The server knows the Host IP address and the TCP or UDP port number.  The 
Port number is dynamically assigned.  There isn't a public mapping of the 
user to the port implicit in the transport layer.  The session layer, 
which includes authentication, can be as simple as a user/password in 
clear text between a client and a server, or as complex as encrypted 
real-time "tickets" between client, server, and "trusted hosts".

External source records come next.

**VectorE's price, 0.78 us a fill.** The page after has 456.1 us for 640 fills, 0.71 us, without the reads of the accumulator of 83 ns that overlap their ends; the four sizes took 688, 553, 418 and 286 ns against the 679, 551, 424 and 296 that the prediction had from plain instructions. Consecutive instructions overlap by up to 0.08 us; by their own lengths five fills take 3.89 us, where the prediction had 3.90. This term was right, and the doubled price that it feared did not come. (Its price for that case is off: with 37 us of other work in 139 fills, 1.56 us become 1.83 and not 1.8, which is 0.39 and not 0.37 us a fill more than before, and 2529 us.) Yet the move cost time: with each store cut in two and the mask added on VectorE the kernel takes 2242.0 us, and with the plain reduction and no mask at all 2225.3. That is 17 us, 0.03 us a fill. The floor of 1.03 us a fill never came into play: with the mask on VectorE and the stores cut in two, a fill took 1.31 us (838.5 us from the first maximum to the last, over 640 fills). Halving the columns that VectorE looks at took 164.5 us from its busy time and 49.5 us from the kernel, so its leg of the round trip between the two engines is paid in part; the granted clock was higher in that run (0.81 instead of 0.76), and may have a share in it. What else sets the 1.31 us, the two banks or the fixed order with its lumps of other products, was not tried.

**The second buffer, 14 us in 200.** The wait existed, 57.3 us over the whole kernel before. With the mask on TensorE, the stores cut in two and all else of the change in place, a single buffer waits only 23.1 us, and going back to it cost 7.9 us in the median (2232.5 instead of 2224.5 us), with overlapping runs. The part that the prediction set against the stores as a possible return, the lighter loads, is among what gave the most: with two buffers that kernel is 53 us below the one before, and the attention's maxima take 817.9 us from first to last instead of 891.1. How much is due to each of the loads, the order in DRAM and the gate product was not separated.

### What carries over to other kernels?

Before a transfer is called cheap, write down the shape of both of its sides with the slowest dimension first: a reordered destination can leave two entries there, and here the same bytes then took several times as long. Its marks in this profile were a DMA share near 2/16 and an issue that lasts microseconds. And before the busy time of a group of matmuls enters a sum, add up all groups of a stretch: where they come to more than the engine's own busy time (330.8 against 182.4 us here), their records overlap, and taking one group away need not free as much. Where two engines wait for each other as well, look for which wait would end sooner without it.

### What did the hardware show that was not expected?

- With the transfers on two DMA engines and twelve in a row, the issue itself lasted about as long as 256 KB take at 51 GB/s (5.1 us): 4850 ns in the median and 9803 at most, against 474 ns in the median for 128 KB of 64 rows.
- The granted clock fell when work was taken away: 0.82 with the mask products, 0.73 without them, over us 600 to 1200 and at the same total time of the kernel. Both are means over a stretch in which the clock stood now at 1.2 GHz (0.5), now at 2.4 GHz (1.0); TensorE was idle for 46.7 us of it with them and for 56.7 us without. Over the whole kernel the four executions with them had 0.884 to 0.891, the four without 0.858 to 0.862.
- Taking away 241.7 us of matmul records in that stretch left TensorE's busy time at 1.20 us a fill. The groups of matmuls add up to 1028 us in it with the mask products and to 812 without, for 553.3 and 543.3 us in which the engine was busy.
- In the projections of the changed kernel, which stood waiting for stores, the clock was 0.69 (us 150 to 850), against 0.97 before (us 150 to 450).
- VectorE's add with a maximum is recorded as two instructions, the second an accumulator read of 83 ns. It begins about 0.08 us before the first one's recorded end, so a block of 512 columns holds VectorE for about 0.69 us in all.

HTTP includes a generalized "authentication" parameter, but leaves the 
processing up to each implementation.  The best solution is to call a 
"general purpose" routine like "getpwent()" which can be used to search
yellow pages, kerberos, and local password files.  It can also use 
real-time decryption and "magic cookie" comparisons, similar to those 
used by X11 terminals.
> > This authentication software is widely available and can be enabled on 
> > most clients and servers with little effort.  By allowing the parents to 
> > sent the "Lockout" to a third-party server, the "Porno Board" can protect 
> > the children by using the authentication which will Identify the kid as a 
> > minor.

> IC- and agree, but can't much of this functionality be accomplished 
> locally ONLY?
Each parent would have to tell every host on the internet that he did not 
want his host to be accessible to their hosts.  In addition, each parent 
would have to lock out every host on the internet through a router or 
firewall that is inaccessable to the children.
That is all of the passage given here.